Go for the insults -- that always improves an argument.

I think you're not understanding the reason why so many file formats exist. They exist because they support the unique features of the applications which create them. Apple can't make Pages operate "transparently" with .doc files because this robs Pages of the ability to support features that Word does not. Even Microsoft doesn't do this -- newer versions of Word documents can't all be read by all older versions of Word, because they add features. Further, the reason why other file formats are supported as an export function in Pages is because it should be understood by the user that the resulting file is different from the application's native file format. To do it any other way would be deceptive.

Quote:
It would be if the world were Mac dominated or you only associated yourself with other Mac users.
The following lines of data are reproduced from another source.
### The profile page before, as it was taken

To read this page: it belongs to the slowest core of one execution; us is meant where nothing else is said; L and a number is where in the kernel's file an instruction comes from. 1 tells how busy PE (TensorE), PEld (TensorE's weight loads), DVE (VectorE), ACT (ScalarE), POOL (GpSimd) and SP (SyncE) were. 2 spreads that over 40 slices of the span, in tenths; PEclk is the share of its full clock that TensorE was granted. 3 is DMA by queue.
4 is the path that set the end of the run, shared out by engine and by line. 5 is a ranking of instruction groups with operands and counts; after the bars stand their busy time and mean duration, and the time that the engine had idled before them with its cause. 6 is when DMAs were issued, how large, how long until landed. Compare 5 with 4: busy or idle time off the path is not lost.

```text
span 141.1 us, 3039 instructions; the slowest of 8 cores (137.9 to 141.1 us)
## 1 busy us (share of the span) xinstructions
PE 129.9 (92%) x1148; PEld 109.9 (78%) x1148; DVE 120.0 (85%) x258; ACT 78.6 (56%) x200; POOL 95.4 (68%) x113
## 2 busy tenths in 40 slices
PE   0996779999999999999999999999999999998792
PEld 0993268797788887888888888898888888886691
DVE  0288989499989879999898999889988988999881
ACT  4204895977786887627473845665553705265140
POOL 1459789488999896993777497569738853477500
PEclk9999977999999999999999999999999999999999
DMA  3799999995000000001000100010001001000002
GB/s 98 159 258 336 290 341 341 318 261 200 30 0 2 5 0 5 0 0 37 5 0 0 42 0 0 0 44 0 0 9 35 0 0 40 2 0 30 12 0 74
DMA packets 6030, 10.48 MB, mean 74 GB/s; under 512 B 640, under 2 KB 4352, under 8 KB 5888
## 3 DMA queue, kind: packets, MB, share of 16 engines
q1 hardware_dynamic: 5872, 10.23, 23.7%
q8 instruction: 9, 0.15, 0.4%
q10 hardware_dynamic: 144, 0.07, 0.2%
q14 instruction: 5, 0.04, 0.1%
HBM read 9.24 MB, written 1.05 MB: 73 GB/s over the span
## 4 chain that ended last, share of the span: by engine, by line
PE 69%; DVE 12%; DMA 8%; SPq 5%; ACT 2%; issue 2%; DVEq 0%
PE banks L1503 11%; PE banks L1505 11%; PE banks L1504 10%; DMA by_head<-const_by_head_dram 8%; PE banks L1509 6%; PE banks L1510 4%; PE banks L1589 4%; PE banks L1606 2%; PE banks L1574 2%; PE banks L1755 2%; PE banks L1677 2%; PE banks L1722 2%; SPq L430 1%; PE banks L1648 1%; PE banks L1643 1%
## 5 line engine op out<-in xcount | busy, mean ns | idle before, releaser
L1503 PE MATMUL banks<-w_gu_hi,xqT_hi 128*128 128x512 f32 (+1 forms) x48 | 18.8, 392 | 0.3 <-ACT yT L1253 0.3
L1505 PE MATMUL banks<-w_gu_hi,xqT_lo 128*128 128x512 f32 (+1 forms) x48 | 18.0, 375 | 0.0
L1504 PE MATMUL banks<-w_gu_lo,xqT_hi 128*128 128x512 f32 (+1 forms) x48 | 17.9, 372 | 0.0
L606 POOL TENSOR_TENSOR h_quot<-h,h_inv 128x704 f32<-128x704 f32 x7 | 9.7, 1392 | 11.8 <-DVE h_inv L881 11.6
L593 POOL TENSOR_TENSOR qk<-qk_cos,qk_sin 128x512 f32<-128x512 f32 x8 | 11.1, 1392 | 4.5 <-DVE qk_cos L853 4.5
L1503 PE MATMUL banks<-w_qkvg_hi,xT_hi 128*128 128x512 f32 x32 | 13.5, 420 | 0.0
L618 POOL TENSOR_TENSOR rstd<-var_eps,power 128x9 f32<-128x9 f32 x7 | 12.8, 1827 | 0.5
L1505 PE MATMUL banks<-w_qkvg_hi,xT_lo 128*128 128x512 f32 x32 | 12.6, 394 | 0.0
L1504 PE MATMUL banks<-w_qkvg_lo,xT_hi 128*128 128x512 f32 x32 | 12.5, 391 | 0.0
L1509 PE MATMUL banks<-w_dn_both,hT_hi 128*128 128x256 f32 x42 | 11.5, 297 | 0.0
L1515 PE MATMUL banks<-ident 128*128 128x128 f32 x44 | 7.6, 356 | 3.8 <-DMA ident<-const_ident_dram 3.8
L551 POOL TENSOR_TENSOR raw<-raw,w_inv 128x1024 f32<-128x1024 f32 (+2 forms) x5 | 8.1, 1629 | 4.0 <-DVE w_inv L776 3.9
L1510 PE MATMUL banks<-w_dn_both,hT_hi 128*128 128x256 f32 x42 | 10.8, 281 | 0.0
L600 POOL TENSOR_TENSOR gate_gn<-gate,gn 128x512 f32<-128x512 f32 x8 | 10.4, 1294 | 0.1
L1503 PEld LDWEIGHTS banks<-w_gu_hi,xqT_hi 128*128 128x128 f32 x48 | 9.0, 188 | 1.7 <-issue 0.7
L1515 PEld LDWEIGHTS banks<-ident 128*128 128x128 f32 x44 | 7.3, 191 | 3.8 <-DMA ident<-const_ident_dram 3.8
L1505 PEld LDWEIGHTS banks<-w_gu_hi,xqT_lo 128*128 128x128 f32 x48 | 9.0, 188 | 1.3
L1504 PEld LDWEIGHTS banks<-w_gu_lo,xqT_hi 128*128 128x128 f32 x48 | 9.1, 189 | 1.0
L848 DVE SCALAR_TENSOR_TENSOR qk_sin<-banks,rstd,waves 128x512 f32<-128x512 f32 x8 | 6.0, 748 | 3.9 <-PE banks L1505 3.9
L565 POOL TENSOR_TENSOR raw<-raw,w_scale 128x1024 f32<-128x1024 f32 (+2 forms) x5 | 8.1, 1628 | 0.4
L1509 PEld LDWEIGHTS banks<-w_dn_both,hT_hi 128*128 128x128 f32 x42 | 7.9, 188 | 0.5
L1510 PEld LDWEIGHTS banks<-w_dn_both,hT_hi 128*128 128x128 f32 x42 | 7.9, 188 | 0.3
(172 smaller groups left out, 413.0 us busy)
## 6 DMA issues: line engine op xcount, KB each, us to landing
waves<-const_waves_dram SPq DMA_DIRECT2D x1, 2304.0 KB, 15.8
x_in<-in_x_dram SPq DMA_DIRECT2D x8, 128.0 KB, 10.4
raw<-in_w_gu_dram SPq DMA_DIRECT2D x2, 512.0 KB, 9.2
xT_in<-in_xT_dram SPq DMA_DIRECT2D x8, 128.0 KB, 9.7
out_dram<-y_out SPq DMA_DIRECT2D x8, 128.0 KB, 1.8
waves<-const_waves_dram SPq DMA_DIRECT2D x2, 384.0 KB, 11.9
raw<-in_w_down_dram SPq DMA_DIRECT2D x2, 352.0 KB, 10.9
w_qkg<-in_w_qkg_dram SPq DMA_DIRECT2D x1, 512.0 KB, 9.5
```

When you have to start over a project a family member wanted you to do because iMovie and Movie maker can't read each others files or have to scramble to get something else ready because someone sent you another kind of proprietary file they start to loose their luster. Unless you're some kind of Mac hermit, that keeps his his/her self and only deals in Apple files, you will see the downsides of proprietary file formats. In the end, they just cause a whole lot of hassle and require you to have a bunch of unnecessary programs. Open (or in the case of .doc not so open) formats are much easier to deal with.
I'm not sure I understand what you are saying here, but the general point I've been making all along is that file formats are a fact of life, and have always been a fact of life. You can't pretend them away; you have to understand them at least a little, and learn to work with them. This is not just a Mac issue, not by any means.